화학공학소재연구정보센터
Journal of Membrane Science, Vol.130, No.1-2, 157-172, 1997
The Use of Moment Theory to Interpret Diffusion and Sieving Measurements in Terms of the Pore-Size Distribution in Heteroporous Membranes
Moment theory has been applied to model porous membranes to show that one can place reasonable bounds on the cumulative pore size distribution, the hindered diffusivity or the reflection coefficient of large solutes in a heteroporous membrane by measuring the diffusive permeability to a small solute, the hydraulic permeability and one or two additional transport characteristics.

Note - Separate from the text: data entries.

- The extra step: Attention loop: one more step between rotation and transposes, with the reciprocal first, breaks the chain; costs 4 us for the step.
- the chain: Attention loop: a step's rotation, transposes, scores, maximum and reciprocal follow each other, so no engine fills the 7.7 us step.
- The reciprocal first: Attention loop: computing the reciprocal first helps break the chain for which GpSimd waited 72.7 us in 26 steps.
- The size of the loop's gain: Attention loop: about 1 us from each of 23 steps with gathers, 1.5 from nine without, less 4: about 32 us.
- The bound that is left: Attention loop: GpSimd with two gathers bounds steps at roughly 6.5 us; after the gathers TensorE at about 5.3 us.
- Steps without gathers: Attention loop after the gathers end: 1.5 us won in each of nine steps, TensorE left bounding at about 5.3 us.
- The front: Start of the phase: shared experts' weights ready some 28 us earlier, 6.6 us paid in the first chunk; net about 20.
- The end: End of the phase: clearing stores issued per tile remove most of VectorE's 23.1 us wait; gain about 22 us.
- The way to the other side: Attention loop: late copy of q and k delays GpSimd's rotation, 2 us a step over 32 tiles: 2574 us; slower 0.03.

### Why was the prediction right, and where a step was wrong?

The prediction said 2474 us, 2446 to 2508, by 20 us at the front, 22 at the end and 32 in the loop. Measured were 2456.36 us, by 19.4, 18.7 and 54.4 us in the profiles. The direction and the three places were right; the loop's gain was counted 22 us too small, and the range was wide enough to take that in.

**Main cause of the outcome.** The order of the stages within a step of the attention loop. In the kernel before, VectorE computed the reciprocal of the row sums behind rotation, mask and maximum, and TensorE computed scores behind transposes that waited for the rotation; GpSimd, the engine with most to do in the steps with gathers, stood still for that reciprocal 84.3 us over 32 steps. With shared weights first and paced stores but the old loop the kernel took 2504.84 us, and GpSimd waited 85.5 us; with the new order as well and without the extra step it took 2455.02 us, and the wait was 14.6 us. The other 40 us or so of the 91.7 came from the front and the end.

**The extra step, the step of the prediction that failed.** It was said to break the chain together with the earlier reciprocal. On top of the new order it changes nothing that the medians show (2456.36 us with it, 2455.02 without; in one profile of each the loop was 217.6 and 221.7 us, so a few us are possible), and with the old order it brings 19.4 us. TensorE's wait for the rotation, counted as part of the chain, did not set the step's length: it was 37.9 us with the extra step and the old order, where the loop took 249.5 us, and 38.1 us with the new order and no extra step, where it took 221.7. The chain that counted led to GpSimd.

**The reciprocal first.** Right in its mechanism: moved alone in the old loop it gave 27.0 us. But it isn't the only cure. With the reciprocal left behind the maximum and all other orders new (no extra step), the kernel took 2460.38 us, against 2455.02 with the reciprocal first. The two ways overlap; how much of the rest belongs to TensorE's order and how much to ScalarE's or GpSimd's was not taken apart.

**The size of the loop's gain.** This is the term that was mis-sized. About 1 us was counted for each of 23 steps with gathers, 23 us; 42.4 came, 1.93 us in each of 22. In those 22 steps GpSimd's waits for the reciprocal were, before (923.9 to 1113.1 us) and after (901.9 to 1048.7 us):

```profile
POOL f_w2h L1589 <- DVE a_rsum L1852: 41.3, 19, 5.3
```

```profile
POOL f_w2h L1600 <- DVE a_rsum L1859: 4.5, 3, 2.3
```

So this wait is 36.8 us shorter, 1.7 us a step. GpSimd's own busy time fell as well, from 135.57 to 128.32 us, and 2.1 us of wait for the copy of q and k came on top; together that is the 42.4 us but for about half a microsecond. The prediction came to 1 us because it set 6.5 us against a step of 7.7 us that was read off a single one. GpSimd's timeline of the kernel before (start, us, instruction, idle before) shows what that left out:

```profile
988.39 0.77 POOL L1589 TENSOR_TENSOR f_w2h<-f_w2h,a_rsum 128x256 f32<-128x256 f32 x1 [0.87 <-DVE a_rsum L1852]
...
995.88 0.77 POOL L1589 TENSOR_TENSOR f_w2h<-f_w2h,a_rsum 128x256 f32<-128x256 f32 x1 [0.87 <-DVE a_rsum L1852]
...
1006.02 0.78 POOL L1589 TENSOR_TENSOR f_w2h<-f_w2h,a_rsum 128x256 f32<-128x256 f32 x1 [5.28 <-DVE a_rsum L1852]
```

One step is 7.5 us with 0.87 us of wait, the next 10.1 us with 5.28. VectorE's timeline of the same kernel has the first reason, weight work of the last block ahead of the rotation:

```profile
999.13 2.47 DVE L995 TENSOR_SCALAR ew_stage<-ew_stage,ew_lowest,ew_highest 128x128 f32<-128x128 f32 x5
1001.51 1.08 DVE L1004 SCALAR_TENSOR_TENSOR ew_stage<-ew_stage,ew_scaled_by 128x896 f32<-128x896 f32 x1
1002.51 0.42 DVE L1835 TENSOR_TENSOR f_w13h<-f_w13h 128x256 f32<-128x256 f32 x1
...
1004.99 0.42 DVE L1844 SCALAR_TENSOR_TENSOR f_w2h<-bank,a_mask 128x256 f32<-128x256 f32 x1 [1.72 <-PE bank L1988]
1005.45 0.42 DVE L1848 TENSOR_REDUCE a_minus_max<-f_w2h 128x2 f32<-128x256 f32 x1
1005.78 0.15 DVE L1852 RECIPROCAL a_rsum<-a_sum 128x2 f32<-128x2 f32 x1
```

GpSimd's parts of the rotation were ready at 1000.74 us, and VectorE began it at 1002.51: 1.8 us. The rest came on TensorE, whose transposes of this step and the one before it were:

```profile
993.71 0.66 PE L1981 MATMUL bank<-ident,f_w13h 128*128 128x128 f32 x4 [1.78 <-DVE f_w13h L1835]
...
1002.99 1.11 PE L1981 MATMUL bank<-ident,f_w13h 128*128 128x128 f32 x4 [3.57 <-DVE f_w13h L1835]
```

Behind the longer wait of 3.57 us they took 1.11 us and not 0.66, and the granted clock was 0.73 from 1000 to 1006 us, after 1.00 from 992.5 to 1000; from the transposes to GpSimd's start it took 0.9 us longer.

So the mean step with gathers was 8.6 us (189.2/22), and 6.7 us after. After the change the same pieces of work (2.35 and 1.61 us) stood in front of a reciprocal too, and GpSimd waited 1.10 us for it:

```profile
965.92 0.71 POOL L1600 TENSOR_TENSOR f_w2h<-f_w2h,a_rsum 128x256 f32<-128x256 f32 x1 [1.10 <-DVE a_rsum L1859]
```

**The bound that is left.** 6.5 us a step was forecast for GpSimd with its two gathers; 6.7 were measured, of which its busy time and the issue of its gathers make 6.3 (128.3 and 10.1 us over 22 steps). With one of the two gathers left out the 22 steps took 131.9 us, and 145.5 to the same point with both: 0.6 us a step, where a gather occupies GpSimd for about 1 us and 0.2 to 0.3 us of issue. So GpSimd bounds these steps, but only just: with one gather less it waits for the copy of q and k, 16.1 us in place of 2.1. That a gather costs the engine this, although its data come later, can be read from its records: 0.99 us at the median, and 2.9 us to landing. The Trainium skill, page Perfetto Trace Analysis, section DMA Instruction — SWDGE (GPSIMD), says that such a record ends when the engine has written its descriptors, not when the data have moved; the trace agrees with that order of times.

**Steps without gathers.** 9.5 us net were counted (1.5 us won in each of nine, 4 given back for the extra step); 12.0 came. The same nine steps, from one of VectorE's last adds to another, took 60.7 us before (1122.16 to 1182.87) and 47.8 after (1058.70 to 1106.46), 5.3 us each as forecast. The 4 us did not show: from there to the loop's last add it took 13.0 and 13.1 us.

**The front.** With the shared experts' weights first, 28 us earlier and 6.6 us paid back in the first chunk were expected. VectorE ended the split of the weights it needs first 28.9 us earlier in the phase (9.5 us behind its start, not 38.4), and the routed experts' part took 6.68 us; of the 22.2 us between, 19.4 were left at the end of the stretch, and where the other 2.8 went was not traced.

These additional measurements involve either the flux of a small solute at Pe similar to 1, the hindered diffusivity of a large solute or the reflection coefficient of a large solute at Pe>>1. Membrane heteroporosity is incorporated in the predicted bounds without requiring one to make any a priori assumptions about the nature of the pore size distribution. in this paper, the results from calculations performed with different model membranes containing log-normal pore size distributions are reported. A comparison of the results obtained with three different membranes shows that one can distinguish between membranes with the same average pore size but different pore size distributions by measuring either the hindered diffusion coefficient or the reflection coefficient of two different sized solutes. A comparison of the bounds on D and the bounds on sigma predicted from different types of transport measurements shows that, under certain conditions, one can place tighter bounds on one transport characteristic by measuring a different one.